> What is needed: In the data below, find every line with the word "released" and copy it out.

> Raw data:

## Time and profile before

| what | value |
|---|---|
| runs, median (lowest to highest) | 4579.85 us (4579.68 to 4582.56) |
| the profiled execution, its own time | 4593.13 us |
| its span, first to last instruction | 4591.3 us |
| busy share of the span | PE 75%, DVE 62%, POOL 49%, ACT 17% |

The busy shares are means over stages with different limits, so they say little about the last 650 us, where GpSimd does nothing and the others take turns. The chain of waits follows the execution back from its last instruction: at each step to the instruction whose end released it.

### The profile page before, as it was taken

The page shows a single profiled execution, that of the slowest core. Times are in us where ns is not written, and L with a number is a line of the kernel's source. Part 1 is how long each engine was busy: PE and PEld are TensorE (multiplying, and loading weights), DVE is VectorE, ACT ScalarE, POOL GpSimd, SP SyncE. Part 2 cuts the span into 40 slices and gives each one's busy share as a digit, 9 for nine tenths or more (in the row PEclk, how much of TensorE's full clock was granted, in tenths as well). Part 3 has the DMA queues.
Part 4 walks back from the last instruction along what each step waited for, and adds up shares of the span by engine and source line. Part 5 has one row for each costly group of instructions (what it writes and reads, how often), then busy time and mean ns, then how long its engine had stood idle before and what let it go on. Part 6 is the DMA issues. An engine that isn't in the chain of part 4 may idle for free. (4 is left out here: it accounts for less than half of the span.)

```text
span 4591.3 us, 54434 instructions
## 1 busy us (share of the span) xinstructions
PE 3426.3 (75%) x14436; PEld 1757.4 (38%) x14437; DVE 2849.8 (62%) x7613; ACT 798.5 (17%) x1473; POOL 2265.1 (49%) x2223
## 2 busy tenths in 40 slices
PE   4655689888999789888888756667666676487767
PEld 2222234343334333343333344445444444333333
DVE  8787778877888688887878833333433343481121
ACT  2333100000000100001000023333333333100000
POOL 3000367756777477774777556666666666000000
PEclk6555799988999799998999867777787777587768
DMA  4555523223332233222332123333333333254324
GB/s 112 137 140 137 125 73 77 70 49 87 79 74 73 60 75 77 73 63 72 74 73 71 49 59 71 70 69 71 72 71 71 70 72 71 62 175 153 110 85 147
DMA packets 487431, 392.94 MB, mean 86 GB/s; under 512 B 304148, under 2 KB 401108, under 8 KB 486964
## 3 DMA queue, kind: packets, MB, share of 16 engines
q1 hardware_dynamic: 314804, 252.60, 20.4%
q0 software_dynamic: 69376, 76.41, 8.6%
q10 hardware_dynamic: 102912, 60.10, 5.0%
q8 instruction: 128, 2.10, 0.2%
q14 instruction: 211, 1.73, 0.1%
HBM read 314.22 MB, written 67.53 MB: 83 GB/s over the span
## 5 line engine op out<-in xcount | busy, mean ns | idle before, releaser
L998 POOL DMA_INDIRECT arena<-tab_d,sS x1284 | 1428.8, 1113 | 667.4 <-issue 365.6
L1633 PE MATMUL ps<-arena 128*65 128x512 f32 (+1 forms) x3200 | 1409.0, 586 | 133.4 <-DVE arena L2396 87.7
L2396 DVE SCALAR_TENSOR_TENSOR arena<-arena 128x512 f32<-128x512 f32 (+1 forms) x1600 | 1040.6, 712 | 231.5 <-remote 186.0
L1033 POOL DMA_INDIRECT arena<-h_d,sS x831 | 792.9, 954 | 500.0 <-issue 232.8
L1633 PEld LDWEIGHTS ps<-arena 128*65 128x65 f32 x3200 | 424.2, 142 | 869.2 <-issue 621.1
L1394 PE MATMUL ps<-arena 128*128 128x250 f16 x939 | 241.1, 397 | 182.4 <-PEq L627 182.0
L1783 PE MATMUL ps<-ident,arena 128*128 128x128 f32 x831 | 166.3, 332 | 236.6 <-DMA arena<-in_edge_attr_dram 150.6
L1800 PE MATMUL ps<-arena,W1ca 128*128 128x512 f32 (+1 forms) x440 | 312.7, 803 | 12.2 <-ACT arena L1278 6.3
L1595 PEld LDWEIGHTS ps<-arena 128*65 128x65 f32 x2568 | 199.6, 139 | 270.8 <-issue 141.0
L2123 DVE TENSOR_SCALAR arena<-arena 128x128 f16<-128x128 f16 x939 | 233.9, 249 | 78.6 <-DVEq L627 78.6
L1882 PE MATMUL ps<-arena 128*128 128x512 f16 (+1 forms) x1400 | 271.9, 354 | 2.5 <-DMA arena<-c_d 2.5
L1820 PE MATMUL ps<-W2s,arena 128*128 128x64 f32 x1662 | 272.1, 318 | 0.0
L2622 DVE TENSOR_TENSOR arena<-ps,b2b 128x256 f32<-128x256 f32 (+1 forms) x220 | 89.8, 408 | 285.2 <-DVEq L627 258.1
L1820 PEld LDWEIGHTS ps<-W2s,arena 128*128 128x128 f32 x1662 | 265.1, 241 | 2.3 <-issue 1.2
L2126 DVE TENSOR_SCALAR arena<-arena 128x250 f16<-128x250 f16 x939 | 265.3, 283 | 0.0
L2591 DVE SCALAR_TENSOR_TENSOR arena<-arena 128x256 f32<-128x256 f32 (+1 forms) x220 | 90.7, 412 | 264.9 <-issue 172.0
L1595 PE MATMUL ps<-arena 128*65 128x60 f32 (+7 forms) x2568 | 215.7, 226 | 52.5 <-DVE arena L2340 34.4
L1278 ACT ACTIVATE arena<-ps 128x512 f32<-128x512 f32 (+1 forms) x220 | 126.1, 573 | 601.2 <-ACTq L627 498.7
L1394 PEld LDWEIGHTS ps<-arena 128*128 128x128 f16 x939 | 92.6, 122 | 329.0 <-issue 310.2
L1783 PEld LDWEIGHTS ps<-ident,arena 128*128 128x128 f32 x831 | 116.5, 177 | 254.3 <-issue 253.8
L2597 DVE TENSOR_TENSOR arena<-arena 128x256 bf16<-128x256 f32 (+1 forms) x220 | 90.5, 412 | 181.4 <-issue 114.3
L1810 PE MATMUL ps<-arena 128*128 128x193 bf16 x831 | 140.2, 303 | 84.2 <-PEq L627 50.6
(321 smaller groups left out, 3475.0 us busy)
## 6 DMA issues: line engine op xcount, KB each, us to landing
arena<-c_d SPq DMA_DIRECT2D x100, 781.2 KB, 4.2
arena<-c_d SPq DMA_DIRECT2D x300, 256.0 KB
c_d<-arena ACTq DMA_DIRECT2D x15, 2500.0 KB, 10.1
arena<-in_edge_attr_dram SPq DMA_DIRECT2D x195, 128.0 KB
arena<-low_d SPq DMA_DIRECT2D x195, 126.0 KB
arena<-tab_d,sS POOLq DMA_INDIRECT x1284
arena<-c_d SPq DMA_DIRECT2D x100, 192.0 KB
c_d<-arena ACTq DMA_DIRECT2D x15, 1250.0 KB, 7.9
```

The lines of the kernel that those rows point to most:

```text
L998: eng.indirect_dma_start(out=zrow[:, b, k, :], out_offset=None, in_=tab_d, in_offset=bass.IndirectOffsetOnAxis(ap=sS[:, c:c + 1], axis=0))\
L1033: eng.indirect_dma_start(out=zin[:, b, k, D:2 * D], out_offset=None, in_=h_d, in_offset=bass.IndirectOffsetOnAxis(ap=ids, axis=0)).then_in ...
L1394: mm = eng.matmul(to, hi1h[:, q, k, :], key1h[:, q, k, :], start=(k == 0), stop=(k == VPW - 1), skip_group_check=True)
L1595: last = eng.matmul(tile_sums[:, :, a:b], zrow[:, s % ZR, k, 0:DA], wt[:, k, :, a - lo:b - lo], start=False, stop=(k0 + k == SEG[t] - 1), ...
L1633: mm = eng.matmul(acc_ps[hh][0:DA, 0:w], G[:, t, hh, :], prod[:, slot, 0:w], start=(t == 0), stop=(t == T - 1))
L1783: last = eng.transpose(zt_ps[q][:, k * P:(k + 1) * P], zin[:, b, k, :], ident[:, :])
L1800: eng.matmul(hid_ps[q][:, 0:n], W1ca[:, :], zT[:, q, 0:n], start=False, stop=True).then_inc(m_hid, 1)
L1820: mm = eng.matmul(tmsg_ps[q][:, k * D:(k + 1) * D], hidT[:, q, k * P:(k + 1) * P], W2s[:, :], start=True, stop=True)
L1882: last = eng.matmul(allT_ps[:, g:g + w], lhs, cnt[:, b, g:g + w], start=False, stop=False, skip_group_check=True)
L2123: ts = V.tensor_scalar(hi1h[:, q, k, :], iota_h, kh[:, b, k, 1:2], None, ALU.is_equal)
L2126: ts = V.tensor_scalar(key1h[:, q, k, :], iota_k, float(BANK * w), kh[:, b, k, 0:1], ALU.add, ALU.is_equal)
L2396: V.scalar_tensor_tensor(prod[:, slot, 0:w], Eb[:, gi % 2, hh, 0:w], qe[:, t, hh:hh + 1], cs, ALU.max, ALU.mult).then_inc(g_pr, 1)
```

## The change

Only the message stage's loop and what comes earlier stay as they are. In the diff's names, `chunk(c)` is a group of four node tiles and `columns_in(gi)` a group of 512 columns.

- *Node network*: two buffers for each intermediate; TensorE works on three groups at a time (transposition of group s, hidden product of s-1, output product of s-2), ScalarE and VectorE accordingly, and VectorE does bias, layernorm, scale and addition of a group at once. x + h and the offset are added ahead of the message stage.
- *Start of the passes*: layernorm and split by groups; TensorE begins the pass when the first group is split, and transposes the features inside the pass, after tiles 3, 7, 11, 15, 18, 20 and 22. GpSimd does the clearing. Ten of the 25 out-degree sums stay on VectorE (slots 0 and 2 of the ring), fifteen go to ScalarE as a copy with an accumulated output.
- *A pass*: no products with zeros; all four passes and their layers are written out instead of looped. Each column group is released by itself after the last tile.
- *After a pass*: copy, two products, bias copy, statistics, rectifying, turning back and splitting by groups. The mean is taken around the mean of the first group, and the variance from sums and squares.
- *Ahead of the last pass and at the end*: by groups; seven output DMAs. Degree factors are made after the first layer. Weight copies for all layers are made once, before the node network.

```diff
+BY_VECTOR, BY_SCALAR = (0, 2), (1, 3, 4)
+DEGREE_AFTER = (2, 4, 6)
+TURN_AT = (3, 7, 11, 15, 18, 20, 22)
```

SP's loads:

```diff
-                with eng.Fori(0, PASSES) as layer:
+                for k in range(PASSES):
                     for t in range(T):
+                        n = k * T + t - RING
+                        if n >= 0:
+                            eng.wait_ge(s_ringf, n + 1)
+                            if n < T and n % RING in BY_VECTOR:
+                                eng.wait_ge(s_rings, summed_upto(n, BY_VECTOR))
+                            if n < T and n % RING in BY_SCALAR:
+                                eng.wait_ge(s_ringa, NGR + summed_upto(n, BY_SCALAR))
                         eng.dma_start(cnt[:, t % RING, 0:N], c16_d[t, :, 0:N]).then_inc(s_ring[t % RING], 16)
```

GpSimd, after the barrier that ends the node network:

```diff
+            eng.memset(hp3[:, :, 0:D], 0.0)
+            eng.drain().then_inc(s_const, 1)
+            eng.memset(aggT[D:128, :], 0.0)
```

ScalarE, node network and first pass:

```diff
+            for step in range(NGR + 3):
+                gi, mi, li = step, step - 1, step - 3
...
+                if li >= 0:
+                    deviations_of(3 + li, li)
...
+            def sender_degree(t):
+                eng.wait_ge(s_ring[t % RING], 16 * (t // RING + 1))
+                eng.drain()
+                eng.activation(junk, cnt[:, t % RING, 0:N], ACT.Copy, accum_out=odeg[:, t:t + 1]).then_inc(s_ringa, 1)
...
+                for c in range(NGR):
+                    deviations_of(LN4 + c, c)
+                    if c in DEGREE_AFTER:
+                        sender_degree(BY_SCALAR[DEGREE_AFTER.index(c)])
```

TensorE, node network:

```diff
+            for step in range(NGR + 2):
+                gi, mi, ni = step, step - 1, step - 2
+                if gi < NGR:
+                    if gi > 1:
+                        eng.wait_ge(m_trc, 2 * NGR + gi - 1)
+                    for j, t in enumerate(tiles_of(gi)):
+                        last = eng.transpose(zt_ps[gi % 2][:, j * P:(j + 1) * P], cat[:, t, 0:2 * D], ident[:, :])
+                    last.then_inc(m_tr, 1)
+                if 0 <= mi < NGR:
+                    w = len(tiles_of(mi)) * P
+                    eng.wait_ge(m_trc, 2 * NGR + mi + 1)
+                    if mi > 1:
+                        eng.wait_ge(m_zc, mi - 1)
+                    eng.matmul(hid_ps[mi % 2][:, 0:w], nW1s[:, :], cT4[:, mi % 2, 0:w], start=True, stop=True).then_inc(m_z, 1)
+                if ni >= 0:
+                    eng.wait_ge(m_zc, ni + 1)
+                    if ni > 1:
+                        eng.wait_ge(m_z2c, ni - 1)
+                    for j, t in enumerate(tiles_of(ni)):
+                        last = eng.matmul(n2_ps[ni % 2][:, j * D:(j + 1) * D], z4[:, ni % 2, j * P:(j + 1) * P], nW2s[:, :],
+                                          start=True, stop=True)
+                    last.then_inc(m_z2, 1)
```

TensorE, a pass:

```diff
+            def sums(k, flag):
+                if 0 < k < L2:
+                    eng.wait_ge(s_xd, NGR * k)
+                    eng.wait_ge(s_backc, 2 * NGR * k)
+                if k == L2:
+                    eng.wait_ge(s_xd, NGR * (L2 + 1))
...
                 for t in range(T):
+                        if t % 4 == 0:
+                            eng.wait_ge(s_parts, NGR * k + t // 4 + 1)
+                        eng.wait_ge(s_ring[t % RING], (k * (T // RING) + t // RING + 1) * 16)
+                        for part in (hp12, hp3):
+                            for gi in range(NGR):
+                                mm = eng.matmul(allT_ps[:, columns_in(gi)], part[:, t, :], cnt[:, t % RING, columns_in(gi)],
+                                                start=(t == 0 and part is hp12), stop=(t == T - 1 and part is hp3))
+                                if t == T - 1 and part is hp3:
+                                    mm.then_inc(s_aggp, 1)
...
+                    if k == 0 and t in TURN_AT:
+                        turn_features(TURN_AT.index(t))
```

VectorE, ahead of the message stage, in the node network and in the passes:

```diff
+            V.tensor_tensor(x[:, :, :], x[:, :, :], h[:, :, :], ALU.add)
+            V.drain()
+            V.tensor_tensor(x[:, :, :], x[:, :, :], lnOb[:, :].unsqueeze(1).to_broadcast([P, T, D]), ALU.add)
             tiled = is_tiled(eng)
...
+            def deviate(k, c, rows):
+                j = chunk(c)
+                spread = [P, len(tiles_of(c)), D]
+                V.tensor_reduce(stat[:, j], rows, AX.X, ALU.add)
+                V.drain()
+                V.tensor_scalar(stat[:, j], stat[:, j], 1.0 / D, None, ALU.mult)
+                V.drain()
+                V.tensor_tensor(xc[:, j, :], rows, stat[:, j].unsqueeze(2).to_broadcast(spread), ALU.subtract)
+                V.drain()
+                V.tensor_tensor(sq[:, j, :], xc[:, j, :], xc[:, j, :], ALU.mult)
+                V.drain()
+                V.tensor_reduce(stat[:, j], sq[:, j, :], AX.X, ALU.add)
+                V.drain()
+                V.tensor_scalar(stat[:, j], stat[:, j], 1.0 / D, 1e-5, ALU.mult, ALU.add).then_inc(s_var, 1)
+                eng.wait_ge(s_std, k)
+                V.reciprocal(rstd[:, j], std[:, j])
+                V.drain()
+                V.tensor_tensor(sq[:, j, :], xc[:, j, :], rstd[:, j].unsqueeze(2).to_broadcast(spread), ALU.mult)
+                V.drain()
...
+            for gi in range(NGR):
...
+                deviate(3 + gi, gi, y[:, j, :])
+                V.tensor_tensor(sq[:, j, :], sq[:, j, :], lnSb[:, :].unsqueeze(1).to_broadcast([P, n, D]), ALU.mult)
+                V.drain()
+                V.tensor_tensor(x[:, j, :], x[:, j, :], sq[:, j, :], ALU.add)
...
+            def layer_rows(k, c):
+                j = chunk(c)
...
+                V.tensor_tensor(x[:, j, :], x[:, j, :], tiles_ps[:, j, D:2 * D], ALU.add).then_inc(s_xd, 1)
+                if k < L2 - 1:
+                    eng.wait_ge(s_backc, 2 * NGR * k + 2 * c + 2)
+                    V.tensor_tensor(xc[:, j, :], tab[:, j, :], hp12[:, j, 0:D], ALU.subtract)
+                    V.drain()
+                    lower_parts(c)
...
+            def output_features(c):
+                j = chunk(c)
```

> Task result:
The busy shares are means over stages with different limits, so they say little about the last 650 us, where GpSimd does nothing and the others take turns. The chain of waits follows the execution back from its last instruction: at each step to the instruction whose end released it.
- *A pass*: no products with zeros; all four passes and their layers are written out instead of looped. Each column group is released by itself after the last tile.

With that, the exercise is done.